Instructions to follow
From the line below that contains "loaded, consts, exped" to the line that contains "sp.wait_ge(owned, 1)", repeat every line exactly, both ends included, and nothing else.
Segment Open
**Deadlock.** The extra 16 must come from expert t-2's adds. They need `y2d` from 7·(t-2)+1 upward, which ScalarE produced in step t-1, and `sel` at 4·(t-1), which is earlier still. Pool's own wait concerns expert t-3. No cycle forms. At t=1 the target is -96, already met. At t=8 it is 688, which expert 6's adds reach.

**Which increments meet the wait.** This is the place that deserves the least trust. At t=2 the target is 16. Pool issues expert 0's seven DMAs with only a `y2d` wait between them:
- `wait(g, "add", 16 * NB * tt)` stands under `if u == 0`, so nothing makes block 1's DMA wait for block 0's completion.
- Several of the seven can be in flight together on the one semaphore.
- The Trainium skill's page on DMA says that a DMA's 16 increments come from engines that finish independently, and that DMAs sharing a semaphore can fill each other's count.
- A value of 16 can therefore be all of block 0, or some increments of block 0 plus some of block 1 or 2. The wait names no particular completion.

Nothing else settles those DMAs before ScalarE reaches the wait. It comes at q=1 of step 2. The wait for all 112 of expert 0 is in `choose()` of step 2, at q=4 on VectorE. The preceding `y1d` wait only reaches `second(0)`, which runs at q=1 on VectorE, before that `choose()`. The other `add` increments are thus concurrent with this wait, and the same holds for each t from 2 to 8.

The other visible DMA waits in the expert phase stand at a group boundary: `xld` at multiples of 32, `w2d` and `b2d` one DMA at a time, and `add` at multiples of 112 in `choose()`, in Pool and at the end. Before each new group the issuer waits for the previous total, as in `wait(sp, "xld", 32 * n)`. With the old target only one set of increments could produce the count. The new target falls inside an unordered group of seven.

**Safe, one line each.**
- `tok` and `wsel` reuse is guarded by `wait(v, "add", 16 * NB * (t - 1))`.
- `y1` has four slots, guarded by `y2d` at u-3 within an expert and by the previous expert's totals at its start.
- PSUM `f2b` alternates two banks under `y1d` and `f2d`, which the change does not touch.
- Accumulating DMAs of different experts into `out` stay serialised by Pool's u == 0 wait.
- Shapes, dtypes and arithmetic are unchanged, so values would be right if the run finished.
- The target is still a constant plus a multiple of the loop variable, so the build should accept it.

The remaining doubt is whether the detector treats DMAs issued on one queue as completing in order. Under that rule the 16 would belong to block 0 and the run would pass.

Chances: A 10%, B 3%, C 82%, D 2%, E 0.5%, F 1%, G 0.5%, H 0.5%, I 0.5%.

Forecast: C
Segment Closed
Segment Open
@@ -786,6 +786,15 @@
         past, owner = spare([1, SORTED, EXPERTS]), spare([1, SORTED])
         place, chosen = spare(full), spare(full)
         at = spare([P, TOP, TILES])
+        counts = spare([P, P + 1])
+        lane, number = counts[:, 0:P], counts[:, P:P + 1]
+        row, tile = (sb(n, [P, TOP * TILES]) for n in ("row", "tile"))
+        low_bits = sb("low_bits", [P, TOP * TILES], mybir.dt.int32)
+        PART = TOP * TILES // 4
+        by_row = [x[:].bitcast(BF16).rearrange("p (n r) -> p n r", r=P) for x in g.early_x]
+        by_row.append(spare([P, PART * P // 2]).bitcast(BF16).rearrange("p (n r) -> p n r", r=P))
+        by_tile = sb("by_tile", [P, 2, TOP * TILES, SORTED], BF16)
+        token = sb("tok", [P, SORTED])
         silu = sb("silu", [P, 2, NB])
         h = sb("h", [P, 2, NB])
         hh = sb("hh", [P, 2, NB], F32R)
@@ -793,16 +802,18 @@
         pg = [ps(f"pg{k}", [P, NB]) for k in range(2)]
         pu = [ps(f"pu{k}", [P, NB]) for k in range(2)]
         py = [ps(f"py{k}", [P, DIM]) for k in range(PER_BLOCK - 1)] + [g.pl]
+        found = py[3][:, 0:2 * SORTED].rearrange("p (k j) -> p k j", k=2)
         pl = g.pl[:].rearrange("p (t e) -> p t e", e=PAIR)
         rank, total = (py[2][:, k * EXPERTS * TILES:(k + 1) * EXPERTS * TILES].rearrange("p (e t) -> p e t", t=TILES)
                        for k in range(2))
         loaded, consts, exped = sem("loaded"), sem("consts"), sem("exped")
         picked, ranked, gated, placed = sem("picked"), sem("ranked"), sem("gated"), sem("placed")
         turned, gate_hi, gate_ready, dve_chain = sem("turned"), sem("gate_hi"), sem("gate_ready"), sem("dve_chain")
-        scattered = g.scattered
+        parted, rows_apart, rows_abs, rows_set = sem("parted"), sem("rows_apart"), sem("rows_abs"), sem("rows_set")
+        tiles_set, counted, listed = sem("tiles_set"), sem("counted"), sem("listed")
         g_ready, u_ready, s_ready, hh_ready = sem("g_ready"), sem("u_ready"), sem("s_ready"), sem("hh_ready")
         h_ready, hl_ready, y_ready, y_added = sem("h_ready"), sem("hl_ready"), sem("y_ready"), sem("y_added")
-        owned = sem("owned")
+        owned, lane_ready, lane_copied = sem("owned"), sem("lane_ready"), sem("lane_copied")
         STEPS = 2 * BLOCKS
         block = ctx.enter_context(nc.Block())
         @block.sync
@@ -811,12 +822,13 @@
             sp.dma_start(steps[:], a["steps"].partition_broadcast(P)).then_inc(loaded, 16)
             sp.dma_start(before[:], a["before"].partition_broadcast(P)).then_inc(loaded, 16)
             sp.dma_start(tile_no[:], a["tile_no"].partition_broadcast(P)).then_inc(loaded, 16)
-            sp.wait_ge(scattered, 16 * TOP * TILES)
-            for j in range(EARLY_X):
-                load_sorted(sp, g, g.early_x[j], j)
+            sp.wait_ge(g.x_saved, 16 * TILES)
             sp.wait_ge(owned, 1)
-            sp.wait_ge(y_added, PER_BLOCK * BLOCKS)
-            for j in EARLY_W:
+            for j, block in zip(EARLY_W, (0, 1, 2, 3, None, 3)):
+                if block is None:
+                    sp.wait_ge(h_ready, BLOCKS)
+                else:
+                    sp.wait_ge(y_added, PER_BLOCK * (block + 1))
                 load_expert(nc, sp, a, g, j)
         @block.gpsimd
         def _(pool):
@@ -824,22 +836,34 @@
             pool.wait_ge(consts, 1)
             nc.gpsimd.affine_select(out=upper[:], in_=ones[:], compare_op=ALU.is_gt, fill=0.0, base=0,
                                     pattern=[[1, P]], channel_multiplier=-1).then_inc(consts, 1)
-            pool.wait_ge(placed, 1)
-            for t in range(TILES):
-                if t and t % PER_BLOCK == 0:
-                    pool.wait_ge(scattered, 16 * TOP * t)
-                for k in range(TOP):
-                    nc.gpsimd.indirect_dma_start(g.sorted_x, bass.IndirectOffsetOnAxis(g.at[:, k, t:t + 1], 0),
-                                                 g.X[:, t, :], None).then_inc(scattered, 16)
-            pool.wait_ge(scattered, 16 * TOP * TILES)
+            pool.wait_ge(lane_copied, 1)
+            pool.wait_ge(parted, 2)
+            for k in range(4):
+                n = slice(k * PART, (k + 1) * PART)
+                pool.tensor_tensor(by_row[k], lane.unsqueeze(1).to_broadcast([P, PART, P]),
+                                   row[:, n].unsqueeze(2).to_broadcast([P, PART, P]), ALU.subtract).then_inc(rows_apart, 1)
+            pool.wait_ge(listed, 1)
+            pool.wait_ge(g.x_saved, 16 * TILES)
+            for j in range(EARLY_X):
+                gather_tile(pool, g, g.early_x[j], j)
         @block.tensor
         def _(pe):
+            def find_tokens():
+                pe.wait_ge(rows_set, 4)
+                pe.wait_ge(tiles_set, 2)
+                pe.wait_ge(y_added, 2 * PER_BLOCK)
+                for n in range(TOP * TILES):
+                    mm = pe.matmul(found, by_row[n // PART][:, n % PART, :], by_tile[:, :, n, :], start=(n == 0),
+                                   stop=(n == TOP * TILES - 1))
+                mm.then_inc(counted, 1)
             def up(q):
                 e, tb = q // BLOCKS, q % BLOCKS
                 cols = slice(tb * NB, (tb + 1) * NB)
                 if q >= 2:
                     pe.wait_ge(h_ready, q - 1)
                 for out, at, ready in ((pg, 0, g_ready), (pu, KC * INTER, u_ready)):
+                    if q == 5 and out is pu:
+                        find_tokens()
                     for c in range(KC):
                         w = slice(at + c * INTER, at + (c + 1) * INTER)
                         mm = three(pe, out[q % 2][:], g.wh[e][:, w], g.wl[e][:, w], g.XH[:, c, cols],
Segment Closed
Answer
         loaded, consts, exped = sem("loaded"), sem("consts"), sem("exped")
         picked, ranked, gated, placed = sem("picked"), sem("ranked"), sem("gated"), sem("placed")
         turned, gate_hi, gate_ready, dve_chain = sem("turned"), sem("gate_hi"), sem("gate_ready"), sem("dve_chain")
-        scattered = g.scattered
+        parted, rows_apart, rows_abs, rows_set = sem("parted"), sem("rows_apart"), sem("rows_abs"), sem("rows_set")
+        tiles_set, counted, listed = sem("tiles_set"), sem("counted"), sem("listed")
         g_ready, u_ready, s_ready, hh_ready = sem("g_ready"), sem("u_ready"), sem("s_ready"), sem("hh_ready")
         h_ready, hl_ready, y_ready, y_added = sem("h_ready"), sem("hl_ready"), sem("y_ready"), sem("y_added")
-        owned = sem("owned")
+        owned, lane_ready, lane_copied = sem("owned"), sem("lane_ready"), sem("lane_copied")
         STEPS = 2 * BLOCKS
         block = ctx.enter_context(nc.Block())
         @block.sync
@@ -811,12 +822,13 @@
             sp.dma_start(steps[:], a["steps"].partition_broadcast(P)).then_inc(loaded, 16)
             sp.dma_start(before[:], a["before"].partition_broadcast(P)).then_inc(loaded, 16)
             sp.dma_start(tile_no[:], a["tile_no"].partition_broadcast(P)).then_inc(loaded, 16)
-            sp.wait_ge(scattered, 16 * TOP * TILES)
-            for j in range(EARLY_X):
-                load_sorted(sp, g, g.early_x[j], j)
+            sp.wait_ge(g.x_saved, 16 * TILES)
             sp.wait_ge(owned, 1)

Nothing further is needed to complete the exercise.